Munger and fellow researchers' studies on rats seem to show that the sugar-sensing mechanism also can be triggered in the large intestine. It's an unlikely place, because the primary site for production of the GLP-1 hormone is the small intestine.

The researchers now are trying to figure out how to trigger the mechanism without surgery.

A leading candidate, glyburide, is a drug currently used for diabetes treatment. It's cheap and can be taken orally, but can cause the pancreas to produce too much insulin, which can make blood sugar drop too low. So there are efforts to replace it.

Munger said scientists who regularly work with pharmaceuticals may be able to target the drug to the large intestine where it could prompt GLP-1 production or they may find a new drug to directly spur insulin production. First, he and fellow researchers need to show the mechanism works in humans and not just rats.

Something worked for Maker after her surgery. But an explanation was less important than addressing her diabetes before it caused more severe health problems. She already had high blood pressure, sleep apnea and acid reflux.

In addition to curing her diabetes and other health problems, she's also lost 117 pounds, and went from size 22 to size 10. She recently completed her first 5K road race.

She said she probably would have considered a pill to avoid the surgery, which she had in November, but now she's glad she didn't. It would have done nothing for those extra pounds.

"I was really headed down the wrong path," said Maker, a 48-year-old paralegal who lives in Linthicum. "My biggest thing, though, I'm bad at taking pills and I didn't want to have to take pills anymore. And I got way more out of surgery then I every thought I would."

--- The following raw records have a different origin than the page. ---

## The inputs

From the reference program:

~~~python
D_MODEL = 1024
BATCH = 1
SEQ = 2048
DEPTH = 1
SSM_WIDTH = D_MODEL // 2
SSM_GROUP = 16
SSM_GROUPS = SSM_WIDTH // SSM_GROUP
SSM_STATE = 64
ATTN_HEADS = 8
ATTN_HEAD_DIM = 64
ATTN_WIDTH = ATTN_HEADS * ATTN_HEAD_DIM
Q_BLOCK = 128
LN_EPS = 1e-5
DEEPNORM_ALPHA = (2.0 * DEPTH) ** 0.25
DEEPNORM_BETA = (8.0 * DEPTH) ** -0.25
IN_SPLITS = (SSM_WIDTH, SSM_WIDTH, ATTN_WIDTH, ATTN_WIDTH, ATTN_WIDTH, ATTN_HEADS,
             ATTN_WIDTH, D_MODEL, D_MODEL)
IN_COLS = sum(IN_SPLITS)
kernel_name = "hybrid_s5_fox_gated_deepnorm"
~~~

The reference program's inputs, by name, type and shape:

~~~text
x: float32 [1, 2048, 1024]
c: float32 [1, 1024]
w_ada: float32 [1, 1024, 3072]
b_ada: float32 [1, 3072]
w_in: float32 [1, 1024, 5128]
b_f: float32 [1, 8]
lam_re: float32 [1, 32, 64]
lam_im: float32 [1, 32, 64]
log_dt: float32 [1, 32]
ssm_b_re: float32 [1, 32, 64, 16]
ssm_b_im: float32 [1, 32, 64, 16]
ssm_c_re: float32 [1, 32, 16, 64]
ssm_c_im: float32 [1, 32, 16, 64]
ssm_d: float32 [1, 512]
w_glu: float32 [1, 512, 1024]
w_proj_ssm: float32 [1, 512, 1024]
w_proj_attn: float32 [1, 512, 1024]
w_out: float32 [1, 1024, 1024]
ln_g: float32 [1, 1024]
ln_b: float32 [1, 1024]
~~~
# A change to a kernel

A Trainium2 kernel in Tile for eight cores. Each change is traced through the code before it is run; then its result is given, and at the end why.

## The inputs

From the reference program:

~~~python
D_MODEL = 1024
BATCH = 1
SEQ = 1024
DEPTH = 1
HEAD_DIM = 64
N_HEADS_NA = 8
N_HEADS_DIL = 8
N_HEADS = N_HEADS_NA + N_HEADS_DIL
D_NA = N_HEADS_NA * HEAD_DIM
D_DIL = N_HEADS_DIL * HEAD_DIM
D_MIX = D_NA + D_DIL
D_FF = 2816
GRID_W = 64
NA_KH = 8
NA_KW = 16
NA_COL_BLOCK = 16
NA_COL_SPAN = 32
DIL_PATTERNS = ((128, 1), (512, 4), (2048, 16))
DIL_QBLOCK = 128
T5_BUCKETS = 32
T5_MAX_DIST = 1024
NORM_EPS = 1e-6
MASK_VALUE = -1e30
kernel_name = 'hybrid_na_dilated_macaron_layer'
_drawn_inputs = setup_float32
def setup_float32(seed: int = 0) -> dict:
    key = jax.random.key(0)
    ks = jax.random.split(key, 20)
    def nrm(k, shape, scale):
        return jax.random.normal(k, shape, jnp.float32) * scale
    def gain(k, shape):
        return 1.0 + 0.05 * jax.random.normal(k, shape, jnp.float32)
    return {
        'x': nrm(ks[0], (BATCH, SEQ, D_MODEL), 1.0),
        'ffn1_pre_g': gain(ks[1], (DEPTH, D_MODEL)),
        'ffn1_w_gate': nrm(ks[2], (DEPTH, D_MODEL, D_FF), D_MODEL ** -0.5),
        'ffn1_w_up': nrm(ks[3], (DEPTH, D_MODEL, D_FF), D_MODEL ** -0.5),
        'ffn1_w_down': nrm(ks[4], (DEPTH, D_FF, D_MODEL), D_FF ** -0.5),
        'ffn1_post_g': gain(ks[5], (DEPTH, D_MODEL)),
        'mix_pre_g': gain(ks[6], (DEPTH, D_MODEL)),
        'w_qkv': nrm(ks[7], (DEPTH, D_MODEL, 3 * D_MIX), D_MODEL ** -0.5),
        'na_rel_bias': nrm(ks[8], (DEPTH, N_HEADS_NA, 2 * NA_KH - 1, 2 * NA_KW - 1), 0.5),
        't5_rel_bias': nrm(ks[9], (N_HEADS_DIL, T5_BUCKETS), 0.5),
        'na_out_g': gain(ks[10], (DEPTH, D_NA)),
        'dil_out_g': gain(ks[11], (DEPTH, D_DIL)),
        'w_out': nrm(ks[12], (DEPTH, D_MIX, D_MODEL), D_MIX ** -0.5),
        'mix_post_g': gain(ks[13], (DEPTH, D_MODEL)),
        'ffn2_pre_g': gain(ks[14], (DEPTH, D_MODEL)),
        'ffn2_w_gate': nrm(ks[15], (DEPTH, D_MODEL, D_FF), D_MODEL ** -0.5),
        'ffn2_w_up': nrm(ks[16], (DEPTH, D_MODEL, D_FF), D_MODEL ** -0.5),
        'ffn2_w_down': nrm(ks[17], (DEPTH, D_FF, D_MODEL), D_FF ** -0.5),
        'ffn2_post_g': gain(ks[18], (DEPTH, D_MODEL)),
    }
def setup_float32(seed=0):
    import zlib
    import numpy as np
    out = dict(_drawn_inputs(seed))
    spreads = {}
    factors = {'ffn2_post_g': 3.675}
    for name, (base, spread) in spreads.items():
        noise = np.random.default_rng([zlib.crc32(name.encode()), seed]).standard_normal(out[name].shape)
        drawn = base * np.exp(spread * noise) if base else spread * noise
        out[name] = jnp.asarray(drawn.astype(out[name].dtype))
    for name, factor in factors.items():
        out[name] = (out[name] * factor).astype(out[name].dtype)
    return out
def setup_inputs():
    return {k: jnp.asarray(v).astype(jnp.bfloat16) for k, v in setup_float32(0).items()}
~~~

Still, she said the surgery is a major commitment. There was six months of work on her diet and a psychiatric evaluation before the dietitian, psychologist and surgeon decided she was a good candidate. Surgery also carries risks. And then the lifestyle changes include eating frequent, very small meals, which is not something she said overweight people are used to doing.

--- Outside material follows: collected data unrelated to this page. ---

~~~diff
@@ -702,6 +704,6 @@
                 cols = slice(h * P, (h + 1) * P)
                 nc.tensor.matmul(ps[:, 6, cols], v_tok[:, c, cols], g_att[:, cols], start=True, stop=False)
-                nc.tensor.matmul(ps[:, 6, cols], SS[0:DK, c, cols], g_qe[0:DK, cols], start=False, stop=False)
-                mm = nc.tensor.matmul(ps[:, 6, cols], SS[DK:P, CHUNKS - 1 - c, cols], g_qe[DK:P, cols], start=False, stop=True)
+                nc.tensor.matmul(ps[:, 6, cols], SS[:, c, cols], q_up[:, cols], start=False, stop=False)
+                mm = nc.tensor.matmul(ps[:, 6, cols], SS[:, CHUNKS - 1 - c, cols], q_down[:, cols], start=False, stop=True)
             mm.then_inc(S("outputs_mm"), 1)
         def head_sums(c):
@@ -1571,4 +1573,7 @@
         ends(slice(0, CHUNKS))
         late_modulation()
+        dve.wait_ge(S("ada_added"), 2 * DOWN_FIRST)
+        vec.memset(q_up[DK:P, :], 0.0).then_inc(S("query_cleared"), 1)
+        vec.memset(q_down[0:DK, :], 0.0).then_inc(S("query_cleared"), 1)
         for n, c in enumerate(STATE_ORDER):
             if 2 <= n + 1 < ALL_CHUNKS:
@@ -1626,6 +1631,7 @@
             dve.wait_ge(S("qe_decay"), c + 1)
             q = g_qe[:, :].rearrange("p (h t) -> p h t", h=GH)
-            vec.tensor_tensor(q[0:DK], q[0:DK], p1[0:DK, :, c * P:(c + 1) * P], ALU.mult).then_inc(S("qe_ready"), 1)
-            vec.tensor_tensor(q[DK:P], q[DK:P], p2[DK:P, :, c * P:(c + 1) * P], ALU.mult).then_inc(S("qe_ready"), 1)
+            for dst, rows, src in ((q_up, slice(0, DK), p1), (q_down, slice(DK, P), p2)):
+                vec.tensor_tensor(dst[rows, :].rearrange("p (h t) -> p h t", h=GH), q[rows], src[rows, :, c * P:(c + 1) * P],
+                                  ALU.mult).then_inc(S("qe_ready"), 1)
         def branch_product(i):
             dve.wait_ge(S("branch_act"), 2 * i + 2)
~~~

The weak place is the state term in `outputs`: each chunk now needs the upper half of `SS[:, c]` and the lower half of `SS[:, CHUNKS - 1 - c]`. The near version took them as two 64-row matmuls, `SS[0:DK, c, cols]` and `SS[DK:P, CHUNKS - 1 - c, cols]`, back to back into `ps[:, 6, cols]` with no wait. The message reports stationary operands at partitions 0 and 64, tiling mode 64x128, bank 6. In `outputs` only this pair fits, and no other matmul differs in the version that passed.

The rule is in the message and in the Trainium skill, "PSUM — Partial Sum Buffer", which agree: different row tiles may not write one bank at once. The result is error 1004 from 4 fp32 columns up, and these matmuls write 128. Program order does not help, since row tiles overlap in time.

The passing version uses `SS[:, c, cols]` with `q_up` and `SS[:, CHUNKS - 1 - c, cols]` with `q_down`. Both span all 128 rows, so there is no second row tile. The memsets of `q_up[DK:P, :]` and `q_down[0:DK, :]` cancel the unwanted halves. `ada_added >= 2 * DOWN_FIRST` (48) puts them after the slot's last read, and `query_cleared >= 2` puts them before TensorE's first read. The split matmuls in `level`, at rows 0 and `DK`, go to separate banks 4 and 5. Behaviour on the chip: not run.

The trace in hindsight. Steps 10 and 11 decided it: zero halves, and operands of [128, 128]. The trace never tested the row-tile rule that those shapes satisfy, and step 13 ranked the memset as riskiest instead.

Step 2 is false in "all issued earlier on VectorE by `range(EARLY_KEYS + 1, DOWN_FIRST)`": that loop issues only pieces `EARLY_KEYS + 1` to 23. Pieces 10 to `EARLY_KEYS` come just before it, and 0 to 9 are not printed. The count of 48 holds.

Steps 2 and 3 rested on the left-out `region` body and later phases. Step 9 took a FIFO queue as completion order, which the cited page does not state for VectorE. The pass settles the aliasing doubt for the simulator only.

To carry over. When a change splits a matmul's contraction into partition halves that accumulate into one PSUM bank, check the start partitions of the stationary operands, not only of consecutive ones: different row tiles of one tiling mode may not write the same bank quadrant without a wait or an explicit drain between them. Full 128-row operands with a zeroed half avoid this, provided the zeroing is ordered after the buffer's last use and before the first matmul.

A pill would help many other people, she believes.

Her doctor at Saint Agnes Hospital, Dr. Andrew Averbach, agreed and said he'd like to be able to offer a pill to patients who can't or wouldn't fair well with surgery because of the required lifestyle changes. Diabetes can return in patients who regain weight.

Also, surgery doesn't cure every case, said Averbach, director of the hospital's Bariatric Surgery Center.

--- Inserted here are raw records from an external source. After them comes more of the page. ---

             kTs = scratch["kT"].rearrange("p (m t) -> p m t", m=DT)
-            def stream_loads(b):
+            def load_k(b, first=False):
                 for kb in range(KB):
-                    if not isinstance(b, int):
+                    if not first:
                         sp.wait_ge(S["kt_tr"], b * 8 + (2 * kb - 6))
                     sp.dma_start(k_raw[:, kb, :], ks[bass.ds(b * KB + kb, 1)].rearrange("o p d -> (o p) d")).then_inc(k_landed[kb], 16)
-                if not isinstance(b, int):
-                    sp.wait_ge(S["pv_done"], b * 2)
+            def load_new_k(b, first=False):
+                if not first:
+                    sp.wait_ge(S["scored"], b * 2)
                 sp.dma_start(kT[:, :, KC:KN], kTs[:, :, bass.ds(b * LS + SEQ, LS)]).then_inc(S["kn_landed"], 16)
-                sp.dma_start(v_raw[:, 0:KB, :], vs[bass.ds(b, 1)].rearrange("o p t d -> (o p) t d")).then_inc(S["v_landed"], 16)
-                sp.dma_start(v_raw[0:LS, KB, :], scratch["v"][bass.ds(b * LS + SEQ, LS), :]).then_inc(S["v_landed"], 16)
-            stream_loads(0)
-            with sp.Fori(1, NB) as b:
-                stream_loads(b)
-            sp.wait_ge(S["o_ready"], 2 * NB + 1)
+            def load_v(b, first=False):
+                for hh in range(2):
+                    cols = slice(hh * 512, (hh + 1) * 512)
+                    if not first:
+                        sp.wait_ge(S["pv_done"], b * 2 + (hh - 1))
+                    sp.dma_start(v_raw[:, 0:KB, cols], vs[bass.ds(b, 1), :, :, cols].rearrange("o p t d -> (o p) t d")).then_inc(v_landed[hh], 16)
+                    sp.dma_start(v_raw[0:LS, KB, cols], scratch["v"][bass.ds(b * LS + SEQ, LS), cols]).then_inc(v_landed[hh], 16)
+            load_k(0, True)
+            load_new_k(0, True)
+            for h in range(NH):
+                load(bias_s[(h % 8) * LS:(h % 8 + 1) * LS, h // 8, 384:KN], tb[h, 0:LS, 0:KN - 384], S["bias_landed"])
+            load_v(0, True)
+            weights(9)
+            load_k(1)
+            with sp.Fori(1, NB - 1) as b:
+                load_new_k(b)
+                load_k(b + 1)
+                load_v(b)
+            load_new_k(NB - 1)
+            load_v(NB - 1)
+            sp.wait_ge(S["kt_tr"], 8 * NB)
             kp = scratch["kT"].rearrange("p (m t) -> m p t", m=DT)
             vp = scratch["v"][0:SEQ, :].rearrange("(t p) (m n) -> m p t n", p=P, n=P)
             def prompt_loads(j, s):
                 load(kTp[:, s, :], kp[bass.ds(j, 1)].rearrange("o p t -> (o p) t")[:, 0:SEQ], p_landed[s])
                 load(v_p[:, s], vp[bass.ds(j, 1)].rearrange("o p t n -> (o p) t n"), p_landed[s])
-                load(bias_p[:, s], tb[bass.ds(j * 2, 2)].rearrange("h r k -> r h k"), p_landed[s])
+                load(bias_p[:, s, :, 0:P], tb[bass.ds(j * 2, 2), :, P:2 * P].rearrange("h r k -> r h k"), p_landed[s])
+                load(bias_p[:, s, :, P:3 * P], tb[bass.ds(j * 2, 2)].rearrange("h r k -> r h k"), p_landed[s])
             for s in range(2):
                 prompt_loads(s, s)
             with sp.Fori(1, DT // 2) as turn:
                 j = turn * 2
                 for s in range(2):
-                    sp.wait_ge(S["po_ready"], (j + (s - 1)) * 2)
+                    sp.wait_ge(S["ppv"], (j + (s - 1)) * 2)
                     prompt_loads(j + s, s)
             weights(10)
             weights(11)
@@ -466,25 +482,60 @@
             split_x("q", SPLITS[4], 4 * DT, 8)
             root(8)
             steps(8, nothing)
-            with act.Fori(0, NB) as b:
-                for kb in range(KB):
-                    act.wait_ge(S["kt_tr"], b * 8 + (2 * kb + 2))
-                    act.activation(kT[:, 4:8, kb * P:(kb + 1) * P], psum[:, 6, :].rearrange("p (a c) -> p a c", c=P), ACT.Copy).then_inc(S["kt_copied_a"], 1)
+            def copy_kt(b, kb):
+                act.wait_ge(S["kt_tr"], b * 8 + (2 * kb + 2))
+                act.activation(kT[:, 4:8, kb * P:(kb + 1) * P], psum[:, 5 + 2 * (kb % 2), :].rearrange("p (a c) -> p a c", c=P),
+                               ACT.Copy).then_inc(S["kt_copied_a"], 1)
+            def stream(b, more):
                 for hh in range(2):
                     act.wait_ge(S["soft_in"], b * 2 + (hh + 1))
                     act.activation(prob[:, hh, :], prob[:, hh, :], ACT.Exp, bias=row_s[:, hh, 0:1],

For now, he's not expecting any let up in the number of people who come in for gastric bypass surgery or other bariatric surgery, to control weight and health problems. The Saint Agnes center, one of the region's busiest, does about 650 such surgeries a year.

For those who are willing to make lifestyle changes, Averbach said it's cheaper today to do surgery than treat diabetes long-term because of all of the complications and other related health problems.

"Bariatric surgery is very safe but a pill it usually safer," he said. "If they can come up with this magic pill it would be nice."